Only 16kHz sample rate is supported

alexa-pi / AlexaPi

Alexa client for all your devices! # No active development. PRs welcome # consider https://github.com/respeaker/avs instead

MIT License

1.33k stars 396 forks source link

Only 16kHz sample rate is supported #161

Open JasperHorn opened 7 years ago

JasperHorn commented 7 years ago

My microphone which only supports sampling rates of 44.1kHz to 48kHz sampling rates cannot be used with AlexaPi.

The Alexa web service only supports 16kHz and webrtcvad supports 8kHz, 16kHz and 32kHz, so in order to support sampling rates other than 16kHz, a conversion would have to be done.

Currently, it is just assumed that the microphone supports 16kHz sampling, and the result (if it doesn't) is that the sampling rate is mislabeled, no voice is recognized and the whole thing just silently fails.

renekliment commented 7 years ago

If you have some code to contribute, a PR would be appreciated. Unfortunately it seems that not many people are experiencing this issue and no one is probably working on it. Thank you.

JasperHorn commented 7 years ago

I managed to get it working for my device (at least for the Alexa service, not the trigger word, but I'm not sure if that is related to the conversion at all). I just haven't gotten around to making it configurable instead of hacking it in with a constant. When I do, I'll make a PR.

renekliment commented 7 years ago

Great! When you do, please base it on latest dev (the stuff has moved into the alexapi.capture module, etc.).

renekliment commented 7 years ago

@JasperHorn Any progress on this? We might actually need resampling for #180.

JasperHorn commented 7 years ago

Not yet. I'll see if I can get to it this week. If I don't (or you want it sooner) I can provide a fragment of code that should make it easy to get this done (it's really just one line of code).

renekliment commented 7 years ago

@JasperHorn Please provide the code, so I can play around with it :-)

JasperHorn commented 7 years ago

Here's my full diff: samplerate.diff.txt. The part with the keyword detection can be ignored, since I tried a number of different things there but never got it working.

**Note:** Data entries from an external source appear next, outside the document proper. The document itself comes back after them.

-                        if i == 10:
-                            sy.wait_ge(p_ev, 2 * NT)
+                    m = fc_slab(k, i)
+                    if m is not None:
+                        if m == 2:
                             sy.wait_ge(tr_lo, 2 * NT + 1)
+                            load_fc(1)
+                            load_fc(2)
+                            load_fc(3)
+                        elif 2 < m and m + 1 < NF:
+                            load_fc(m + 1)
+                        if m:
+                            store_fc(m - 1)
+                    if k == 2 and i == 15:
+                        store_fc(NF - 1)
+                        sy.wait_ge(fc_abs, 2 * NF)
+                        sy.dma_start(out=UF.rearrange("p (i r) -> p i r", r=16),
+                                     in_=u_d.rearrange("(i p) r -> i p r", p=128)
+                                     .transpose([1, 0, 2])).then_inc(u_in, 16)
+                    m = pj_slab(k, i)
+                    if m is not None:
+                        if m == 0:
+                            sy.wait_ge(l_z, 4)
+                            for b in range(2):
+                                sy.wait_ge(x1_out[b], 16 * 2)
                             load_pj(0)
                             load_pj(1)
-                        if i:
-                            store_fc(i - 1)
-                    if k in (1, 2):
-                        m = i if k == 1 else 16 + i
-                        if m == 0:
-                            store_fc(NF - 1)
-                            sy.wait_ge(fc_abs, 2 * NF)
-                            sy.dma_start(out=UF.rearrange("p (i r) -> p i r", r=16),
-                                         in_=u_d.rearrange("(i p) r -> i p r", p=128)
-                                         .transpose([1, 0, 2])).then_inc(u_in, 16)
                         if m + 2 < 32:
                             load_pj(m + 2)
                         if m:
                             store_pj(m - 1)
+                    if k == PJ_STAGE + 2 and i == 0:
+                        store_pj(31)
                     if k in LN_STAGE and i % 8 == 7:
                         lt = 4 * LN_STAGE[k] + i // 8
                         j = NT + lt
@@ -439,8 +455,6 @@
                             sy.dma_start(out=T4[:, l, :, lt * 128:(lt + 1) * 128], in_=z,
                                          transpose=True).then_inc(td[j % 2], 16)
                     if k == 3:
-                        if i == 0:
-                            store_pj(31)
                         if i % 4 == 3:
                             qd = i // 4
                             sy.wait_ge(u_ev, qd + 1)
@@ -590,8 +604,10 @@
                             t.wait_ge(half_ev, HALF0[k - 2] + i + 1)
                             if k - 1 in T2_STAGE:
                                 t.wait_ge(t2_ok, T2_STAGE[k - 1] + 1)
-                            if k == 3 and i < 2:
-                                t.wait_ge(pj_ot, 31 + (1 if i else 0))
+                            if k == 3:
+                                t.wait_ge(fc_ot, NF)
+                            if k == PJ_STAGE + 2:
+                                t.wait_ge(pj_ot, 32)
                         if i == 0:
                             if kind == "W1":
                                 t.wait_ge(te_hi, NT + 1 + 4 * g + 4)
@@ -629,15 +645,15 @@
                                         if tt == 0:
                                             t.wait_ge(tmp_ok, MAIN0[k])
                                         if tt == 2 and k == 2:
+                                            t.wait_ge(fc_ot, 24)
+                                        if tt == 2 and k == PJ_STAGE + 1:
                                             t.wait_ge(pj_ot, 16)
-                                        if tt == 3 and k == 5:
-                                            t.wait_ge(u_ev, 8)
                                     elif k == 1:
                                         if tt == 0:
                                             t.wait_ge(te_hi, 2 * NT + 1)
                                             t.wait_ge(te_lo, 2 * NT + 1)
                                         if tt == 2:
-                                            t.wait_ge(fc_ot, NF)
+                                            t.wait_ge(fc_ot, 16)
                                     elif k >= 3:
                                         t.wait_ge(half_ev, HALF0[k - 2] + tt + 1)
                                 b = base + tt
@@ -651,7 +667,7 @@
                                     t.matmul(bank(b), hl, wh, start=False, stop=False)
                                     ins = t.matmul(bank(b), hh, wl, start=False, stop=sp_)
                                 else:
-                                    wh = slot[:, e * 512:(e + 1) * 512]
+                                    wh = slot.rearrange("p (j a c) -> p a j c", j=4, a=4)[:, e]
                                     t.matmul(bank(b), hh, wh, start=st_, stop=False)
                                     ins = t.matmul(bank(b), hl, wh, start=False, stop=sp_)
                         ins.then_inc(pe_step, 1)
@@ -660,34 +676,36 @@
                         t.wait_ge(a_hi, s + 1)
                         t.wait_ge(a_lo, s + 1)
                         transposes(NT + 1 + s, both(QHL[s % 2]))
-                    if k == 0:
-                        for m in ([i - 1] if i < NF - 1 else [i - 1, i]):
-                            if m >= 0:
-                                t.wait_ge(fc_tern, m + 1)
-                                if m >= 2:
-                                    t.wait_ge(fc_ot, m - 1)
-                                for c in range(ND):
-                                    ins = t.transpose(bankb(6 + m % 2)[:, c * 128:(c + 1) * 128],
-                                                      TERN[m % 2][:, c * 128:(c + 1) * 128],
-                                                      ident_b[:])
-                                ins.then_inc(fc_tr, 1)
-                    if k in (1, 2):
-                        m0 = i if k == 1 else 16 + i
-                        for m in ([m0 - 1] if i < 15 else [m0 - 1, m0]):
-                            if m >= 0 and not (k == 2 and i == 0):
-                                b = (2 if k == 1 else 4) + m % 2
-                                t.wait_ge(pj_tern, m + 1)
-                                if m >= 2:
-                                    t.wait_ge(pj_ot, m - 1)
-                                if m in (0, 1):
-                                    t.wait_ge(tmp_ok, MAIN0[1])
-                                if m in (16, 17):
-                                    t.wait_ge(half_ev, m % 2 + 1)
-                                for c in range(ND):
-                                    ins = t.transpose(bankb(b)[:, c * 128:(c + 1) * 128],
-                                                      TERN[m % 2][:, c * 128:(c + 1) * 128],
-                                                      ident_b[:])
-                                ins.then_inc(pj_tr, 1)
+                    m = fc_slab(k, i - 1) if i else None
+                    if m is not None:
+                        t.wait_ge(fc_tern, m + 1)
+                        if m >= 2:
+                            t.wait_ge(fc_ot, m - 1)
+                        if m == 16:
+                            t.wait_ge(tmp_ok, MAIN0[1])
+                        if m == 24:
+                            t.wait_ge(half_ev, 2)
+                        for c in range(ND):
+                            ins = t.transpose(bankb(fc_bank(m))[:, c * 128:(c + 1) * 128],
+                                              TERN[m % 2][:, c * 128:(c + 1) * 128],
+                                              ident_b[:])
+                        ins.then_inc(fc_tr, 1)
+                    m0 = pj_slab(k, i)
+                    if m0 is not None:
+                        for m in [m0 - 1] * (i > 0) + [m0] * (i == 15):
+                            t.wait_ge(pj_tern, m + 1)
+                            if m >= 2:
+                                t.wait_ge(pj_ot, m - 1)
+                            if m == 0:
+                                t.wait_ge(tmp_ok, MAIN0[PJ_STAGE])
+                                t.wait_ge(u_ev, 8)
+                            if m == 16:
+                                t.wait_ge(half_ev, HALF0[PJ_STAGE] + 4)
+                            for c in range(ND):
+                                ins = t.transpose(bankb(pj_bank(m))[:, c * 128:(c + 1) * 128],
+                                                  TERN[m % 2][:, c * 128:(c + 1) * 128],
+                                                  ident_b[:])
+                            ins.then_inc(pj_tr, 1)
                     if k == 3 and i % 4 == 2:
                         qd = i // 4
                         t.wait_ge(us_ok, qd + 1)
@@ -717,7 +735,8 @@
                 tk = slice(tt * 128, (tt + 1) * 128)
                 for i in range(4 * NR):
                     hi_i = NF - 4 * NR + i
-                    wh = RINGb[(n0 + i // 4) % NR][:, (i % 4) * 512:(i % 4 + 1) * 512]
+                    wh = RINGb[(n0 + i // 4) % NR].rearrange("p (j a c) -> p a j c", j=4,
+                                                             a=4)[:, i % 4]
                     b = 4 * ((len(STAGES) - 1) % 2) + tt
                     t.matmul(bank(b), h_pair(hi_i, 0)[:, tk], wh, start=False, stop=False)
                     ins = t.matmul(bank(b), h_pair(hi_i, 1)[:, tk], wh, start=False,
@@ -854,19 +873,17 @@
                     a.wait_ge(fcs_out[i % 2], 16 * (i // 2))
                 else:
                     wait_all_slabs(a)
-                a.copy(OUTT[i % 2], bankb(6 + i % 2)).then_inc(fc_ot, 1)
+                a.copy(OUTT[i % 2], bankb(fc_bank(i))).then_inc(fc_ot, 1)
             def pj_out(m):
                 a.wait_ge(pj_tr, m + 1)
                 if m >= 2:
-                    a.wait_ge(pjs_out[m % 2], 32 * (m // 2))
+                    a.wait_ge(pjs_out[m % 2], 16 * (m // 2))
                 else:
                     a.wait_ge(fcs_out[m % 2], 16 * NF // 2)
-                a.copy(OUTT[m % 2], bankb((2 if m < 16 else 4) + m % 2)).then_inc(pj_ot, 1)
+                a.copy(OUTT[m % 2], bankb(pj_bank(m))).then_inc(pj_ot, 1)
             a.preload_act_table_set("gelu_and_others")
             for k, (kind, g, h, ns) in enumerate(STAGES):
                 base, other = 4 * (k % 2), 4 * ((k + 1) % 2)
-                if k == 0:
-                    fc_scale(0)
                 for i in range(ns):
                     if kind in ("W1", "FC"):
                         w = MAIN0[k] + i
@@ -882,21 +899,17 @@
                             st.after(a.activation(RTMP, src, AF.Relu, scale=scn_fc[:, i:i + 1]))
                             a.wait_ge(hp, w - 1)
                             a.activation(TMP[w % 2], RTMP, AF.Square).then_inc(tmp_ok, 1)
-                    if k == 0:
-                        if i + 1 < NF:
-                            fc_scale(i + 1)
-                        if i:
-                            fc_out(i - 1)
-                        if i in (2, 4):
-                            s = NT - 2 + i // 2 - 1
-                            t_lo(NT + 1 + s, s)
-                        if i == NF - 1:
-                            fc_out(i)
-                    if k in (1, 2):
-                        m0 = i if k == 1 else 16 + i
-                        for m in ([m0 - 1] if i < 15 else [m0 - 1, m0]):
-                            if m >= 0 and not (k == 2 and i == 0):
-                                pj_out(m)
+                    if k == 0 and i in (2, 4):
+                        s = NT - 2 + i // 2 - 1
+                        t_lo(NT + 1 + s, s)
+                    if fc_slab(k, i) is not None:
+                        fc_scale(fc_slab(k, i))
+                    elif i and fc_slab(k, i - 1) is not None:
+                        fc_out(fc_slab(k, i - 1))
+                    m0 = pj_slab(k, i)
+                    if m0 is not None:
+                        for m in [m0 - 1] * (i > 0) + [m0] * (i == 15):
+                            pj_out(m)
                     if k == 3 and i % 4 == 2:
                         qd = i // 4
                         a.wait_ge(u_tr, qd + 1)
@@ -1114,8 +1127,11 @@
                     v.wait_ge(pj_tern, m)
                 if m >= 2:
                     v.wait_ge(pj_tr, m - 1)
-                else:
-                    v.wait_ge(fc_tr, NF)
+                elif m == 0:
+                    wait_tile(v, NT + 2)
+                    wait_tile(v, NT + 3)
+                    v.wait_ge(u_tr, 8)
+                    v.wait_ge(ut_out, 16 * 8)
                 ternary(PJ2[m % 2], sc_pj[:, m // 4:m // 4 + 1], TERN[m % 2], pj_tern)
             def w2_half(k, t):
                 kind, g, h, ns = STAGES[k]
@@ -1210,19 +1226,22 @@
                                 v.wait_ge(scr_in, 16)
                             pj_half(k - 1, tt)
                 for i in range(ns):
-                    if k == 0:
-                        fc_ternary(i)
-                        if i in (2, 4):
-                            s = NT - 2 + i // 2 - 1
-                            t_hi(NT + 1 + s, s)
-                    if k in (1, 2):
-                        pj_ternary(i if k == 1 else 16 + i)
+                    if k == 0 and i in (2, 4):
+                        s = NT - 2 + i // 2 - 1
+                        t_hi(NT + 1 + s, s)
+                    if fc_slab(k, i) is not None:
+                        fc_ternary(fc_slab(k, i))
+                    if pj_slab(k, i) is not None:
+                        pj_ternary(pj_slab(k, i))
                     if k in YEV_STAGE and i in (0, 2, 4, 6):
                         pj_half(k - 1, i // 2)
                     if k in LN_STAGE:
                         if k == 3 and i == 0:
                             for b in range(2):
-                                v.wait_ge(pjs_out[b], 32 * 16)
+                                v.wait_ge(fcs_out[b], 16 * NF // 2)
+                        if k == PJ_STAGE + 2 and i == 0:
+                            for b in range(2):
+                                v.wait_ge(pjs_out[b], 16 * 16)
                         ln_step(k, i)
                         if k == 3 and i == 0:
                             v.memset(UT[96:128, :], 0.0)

It's surprisingly simple actually:

 fragment, ratecv_state = audioop.ratecv(data, 1, 1, output_rate, input_rate, ratecv_state)

ratecv_state just tracks the internal state of the conversion and should be initialized to None. Fragment will contain the resampled audio data.

audioop is from the standard library, so you don't need to install anything, just import it.

renekliment commented 7 years ago

@JasperHorn Nice, thanks!

I got a little more experience with the audio stuff. What device name do you use? ALSA devices with names plughw: get conversion in ALSA plug module automatically. See arecord -L for that - our list doesn't contain that unfortunately :-(

JasperHorn commented 7 years ago

I am using plughw:1 . I'm not sure if I follow what you're saying about that, though.

renekliment commented 7 years ago

Hmmm. Send you recording.wav with current dev (w/o your resampling code) with this device name in the config.

JasperHorn commented 7 years ago

recording_16k.wav.txt recording_44.1k.wav.txt

Just remove the .txt, I added it to get around GitHub's upload restrictions. The number in the filename is what the argument to inp.setrate() was equal to.

renekliment commented 7 years ago

@JasperHorn Thanks. Just played them and they are both 16 kHz and fine.

renekliment commented 7 years ago

When you are on dev and trigger AlexaPi with a keyboard, button, or something, your speech isn't recognized by Amazon? Do you have anything at https://alexa.amazon.com ? (recognized entries, request history)

aarmea commented 6 years ago

The patch file in this thread is out of date, but I was able to get AlexaPi working with my USB headset adapter that only supports 44.1 and 48 kHz by forcing ALSA to use the plug resampler globally:

/etc/asound.conf:

pcm.!default {
  type plug
  slave {
    pcm "hw:1,0"
  }
}
ctl.!default {
  type plug
  slave {
    pcm "hw:1,0"
  }
}

While hotword detection doesn't work too great out of the box with this setup (maybe pocketsphinx is bothered by resampling artifacts or something), it drastically improves if you use Snowboy instead.